Work instruction: Among the entries that follow, the required portion opens with the line containing "28478 instructions |" and closes with the line containing "To read this". Give that portion again exactly, and nothing else.

Dataset extract:
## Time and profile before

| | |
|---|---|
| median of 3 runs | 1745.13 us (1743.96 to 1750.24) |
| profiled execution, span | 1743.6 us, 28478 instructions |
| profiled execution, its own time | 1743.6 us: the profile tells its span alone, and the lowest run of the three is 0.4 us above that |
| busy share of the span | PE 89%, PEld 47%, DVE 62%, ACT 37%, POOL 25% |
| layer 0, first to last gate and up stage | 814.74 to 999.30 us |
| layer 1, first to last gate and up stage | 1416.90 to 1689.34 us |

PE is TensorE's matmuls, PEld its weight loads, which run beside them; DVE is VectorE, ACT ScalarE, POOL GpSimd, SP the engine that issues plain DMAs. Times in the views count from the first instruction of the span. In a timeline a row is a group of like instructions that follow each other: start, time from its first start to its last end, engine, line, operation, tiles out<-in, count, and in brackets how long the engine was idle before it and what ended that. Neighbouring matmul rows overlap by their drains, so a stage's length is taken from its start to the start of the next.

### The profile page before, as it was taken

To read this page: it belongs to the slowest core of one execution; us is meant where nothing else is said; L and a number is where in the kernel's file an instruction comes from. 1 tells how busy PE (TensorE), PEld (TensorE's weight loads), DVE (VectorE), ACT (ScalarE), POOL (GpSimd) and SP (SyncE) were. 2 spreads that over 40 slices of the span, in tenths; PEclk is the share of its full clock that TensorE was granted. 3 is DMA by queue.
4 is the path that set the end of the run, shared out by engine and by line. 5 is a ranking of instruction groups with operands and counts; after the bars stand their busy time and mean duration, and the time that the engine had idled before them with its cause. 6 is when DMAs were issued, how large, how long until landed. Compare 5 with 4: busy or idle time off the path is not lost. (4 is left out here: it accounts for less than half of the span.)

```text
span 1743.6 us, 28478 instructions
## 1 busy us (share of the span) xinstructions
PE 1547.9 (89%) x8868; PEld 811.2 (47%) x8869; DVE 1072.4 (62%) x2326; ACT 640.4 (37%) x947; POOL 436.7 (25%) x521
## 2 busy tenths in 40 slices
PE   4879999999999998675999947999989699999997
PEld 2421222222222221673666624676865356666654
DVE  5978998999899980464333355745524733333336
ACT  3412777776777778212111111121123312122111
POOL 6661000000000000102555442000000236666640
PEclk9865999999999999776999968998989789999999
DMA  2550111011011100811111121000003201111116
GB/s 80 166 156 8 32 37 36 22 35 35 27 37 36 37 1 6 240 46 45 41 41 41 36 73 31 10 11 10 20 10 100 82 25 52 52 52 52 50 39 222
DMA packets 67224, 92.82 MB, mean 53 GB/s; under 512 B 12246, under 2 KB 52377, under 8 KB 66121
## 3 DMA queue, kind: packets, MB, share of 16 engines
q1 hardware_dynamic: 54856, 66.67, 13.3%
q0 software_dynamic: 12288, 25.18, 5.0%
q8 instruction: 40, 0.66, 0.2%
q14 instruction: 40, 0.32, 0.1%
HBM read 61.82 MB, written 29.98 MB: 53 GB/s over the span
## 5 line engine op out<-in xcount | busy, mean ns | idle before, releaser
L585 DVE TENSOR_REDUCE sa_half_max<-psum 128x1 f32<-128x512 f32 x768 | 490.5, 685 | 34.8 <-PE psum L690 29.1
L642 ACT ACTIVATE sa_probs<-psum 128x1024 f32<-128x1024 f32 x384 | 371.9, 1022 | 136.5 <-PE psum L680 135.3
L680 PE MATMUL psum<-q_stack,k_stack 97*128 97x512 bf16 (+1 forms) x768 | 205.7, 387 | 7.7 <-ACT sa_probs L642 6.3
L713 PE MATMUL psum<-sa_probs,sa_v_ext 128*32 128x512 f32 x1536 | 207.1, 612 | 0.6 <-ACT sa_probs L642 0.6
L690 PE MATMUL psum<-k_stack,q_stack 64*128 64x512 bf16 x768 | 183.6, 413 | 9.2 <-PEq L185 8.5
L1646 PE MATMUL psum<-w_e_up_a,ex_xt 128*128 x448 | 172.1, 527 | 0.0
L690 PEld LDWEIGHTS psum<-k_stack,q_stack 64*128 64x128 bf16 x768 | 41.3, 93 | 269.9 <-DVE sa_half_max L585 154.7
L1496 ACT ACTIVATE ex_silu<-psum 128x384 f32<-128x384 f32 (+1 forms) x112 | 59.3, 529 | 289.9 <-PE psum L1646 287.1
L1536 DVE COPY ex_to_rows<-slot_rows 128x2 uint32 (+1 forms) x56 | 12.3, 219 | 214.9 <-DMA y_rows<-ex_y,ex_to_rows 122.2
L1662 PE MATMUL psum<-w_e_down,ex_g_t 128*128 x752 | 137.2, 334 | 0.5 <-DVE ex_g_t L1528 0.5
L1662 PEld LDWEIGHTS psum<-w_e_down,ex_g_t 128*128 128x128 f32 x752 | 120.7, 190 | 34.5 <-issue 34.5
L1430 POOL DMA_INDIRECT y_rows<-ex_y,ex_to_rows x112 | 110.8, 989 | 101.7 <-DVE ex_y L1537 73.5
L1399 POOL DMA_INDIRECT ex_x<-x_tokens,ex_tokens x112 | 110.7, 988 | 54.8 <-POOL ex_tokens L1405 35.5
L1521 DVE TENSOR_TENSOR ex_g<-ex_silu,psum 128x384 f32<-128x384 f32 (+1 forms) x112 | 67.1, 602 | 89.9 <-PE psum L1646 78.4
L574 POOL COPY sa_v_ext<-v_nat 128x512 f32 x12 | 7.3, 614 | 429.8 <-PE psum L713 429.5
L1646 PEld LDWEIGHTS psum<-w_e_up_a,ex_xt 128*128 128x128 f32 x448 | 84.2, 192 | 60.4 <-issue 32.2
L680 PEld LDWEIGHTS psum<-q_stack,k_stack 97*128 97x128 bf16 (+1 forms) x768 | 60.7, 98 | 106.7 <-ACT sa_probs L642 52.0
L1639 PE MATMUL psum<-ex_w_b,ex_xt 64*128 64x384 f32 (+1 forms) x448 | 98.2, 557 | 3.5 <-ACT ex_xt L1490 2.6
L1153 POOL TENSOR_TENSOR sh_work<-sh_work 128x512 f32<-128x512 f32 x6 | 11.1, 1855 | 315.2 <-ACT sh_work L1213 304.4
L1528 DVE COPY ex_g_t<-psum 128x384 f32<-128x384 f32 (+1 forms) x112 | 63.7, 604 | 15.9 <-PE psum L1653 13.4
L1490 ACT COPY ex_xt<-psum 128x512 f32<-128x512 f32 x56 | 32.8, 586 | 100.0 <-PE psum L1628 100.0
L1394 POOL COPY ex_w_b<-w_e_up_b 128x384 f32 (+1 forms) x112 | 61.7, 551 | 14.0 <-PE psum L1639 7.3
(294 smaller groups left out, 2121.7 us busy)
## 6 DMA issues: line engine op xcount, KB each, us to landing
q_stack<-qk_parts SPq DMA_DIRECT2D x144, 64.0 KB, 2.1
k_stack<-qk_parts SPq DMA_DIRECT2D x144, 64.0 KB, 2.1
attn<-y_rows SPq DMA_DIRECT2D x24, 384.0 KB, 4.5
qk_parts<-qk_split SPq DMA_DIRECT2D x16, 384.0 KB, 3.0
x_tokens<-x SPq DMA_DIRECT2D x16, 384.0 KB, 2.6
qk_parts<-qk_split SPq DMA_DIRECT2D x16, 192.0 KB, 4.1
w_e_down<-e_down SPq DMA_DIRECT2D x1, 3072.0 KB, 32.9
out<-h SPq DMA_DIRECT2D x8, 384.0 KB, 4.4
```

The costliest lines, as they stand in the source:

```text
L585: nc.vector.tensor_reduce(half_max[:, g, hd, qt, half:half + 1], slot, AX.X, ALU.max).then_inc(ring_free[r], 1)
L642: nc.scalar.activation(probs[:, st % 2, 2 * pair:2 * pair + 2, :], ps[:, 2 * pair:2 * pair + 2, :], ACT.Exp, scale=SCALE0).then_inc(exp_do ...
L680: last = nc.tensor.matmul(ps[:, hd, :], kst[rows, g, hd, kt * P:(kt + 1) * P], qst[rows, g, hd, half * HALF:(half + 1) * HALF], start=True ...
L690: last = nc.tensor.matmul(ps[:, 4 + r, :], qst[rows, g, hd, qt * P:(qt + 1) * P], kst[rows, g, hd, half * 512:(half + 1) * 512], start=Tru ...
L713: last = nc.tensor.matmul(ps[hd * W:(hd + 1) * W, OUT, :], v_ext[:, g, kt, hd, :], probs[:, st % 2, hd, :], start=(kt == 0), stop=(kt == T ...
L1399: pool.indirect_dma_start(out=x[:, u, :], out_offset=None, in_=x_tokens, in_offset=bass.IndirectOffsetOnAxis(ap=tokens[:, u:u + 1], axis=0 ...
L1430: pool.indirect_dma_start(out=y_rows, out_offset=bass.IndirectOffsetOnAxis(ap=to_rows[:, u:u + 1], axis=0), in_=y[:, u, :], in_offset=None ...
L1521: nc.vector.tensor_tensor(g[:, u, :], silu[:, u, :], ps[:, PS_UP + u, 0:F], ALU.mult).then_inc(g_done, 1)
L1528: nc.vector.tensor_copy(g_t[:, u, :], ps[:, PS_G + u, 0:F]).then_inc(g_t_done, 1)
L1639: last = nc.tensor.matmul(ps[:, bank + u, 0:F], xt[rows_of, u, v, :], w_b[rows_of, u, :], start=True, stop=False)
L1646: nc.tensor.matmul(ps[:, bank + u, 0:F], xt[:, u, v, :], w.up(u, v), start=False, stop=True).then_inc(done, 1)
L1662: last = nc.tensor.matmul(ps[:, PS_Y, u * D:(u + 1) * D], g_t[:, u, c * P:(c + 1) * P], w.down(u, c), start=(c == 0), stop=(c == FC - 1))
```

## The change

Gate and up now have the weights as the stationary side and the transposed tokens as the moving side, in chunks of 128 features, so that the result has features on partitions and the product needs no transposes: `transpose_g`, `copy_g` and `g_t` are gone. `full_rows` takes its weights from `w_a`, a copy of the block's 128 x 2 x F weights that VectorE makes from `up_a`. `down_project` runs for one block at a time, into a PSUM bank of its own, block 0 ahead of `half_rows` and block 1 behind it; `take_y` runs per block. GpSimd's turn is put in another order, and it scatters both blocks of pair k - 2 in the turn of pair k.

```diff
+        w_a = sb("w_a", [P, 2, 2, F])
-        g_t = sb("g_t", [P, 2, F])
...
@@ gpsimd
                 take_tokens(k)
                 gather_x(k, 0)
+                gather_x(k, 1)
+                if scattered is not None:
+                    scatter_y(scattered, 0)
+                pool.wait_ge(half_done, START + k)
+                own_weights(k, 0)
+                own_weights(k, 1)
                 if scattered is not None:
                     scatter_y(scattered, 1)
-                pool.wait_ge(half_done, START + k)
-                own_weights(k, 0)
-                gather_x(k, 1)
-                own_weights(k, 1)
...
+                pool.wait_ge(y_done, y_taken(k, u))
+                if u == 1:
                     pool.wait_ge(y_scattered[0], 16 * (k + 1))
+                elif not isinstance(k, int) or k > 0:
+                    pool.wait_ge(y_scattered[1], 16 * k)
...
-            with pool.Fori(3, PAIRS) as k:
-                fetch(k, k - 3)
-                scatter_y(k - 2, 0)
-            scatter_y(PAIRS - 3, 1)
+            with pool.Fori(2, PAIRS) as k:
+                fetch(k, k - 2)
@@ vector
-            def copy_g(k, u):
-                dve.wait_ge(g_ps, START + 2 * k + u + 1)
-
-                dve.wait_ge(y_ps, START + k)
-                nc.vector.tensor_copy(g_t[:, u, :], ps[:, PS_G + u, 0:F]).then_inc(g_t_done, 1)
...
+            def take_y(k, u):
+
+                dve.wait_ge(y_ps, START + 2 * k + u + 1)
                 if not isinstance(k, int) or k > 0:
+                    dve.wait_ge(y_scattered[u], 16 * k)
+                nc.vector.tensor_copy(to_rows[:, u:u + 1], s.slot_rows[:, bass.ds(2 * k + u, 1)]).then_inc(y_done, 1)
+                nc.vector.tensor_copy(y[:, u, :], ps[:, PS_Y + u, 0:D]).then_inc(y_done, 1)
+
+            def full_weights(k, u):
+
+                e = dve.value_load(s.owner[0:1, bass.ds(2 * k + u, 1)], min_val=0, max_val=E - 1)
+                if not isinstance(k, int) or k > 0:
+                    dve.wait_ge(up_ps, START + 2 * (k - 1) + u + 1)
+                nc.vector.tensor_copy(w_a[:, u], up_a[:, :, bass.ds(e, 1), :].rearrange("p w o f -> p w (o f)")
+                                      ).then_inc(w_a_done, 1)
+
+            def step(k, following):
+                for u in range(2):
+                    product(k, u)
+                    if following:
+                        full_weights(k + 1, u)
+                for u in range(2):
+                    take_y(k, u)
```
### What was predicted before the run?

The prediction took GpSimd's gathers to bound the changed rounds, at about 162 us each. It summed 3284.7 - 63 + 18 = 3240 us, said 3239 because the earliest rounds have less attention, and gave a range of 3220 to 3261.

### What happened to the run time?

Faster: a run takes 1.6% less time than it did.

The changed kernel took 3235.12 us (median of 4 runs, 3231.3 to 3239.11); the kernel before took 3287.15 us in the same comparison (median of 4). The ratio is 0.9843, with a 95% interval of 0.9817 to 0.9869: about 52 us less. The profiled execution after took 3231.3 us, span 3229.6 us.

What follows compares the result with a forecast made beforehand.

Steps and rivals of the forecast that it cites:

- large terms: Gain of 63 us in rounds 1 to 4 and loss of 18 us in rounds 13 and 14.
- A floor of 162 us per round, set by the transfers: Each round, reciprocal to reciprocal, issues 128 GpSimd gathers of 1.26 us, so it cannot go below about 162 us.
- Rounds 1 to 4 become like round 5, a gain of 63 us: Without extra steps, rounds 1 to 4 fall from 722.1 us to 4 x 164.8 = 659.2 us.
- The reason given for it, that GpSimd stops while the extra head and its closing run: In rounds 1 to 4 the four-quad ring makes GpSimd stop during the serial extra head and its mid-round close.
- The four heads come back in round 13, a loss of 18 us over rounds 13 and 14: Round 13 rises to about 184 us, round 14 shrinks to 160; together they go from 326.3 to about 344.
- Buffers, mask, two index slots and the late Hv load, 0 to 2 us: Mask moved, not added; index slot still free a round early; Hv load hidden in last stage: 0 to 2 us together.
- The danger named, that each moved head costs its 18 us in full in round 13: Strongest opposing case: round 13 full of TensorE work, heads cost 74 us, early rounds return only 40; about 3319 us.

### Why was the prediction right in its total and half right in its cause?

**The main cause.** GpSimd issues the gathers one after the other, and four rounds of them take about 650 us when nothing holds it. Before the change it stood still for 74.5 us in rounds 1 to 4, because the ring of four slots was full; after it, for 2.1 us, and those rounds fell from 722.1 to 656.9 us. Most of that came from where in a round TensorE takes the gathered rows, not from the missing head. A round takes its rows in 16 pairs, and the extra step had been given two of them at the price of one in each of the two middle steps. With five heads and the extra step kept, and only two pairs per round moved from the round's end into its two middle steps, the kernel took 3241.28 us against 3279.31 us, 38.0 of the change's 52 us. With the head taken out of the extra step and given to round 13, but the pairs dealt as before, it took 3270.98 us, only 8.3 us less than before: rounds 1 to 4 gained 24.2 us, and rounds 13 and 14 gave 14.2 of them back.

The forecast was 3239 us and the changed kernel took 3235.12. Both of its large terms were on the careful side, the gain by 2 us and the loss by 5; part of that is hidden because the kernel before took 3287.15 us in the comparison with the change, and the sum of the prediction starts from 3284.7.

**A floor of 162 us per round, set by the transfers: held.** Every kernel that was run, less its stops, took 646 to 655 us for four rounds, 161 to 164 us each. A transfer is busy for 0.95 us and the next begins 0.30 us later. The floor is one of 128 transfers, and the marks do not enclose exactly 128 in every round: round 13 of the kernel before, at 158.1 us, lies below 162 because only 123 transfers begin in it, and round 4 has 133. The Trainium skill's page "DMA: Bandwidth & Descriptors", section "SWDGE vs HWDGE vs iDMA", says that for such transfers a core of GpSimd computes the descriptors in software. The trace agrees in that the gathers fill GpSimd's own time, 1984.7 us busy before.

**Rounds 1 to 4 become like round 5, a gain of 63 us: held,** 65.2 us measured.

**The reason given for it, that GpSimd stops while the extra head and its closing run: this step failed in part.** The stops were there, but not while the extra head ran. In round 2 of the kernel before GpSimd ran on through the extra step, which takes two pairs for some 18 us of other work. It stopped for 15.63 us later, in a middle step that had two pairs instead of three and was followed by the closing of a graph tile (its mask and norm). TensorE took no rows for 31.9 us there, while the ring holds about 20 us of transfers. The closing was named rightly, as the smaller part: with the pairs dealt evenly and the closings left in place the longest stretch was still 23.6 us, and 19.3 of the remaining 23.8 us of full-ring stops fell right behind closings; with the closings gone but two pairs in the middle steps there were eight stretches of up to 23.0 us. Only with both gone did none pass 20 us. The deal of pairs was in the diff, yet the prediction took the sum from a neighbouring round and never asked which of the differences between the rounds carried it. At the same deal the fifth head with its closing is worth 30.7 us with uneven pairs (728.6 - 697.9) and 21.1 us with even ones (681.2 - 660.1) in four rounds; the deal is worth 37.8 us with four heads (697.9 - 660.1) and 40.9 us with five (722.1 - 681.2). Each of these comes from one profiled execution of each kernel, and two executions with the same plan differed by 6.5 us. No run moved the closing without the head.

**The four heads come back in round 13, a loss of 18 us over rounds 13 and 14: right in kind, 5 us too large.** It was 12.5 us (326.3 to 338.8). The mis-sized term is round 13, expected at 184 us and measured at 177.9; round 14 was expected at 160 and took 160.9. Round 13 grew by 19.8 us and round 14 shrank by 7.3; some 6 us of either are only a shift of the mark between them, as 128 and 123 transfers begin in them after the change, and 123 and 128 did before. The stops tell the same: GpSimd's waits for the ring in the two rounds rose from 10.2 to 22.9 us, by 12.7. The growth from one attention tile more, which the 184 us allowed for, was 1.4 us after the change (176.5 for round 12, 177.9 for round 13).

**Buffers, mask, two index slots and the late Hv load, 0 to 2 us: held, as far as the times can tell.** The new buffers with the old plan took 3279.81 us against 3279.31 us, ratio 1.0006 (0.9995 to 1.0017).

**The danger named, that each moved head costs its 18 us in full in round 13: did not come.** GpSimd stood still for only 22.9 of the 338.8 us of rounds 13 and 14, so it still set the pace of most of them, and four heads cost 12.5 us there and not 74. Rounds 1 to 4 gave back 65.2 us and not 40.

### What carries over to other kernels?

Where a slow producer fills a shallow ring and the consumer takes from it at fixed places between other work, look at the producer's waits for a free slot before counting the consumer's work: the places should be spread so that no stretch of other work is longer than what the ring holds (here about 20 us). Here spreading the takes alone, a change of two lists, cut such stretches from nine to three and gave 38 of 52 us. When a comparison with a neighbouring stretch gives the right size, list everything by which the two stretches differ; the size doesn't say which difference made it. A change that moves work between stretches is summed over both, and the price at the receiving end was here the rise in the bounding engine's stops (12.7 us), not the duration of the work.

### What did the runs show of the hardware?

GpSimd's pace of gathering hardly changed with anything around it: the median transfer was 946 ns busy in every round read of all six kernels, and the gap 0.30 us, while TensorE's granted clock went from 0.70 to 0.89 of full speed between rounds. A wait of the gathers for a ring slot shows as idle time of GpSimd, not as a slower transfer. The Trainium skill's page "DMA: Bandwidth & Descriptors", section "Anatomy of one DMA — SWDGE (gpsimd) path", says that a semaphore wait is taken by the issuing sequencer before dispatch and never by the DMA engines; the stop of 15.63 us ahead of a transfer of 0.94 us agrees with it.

Result:
| profiled execution, span | 1743.6 us, 28478 instructions |
| profiled execution, its own time | 1743.6 us: the profile tells its span alone, and the lowest run of the three is 0.4 us above that |
| busy share of the span | PE 89%, PEld 47%, DVE 62%, ACT 37%, POOL 25% |
| layer 0, first to last gate and up stage | 814.74 to 999.30 us |
| layer 1, first to last gate and up stage | 1416.90 to 1689.34 us |

PE is TensorE's matmuls, PEld its weight loads, which run beside them; DVE is VectorE, ACT ScalarE, POOL GpSimd, SP the engine that issues plain DMAs. Times in the views count from the first instruction of the span. In a timeline a row is a group of like instructions that follow each other: start, time from its first start to its last end, engine, line, operation, tiles out<-in, count, and in brackets how long the engine was idle before it and what ended that. Neighbouring matmul rows overlap by their drains, so a stage's length is taken from its start to the start of the next.

### The profile page before, as it was taken

To read this page: it belongs to the slowest core of one execution; us is meant where nothing else is said; L and a number is where in the kernel's file an instruction comes from. 1 tells how busy PE (TensorE), PEld (TensorE's weight loads), DVE (VectorE), ACT (ScalarE), POOL (GpSimd) and SP (SyncE) were. 2 spreads that over 40 slices of the span, in tenths; PEclk is the share of its full clock that TensorE was granted. 3 is DMA by queue.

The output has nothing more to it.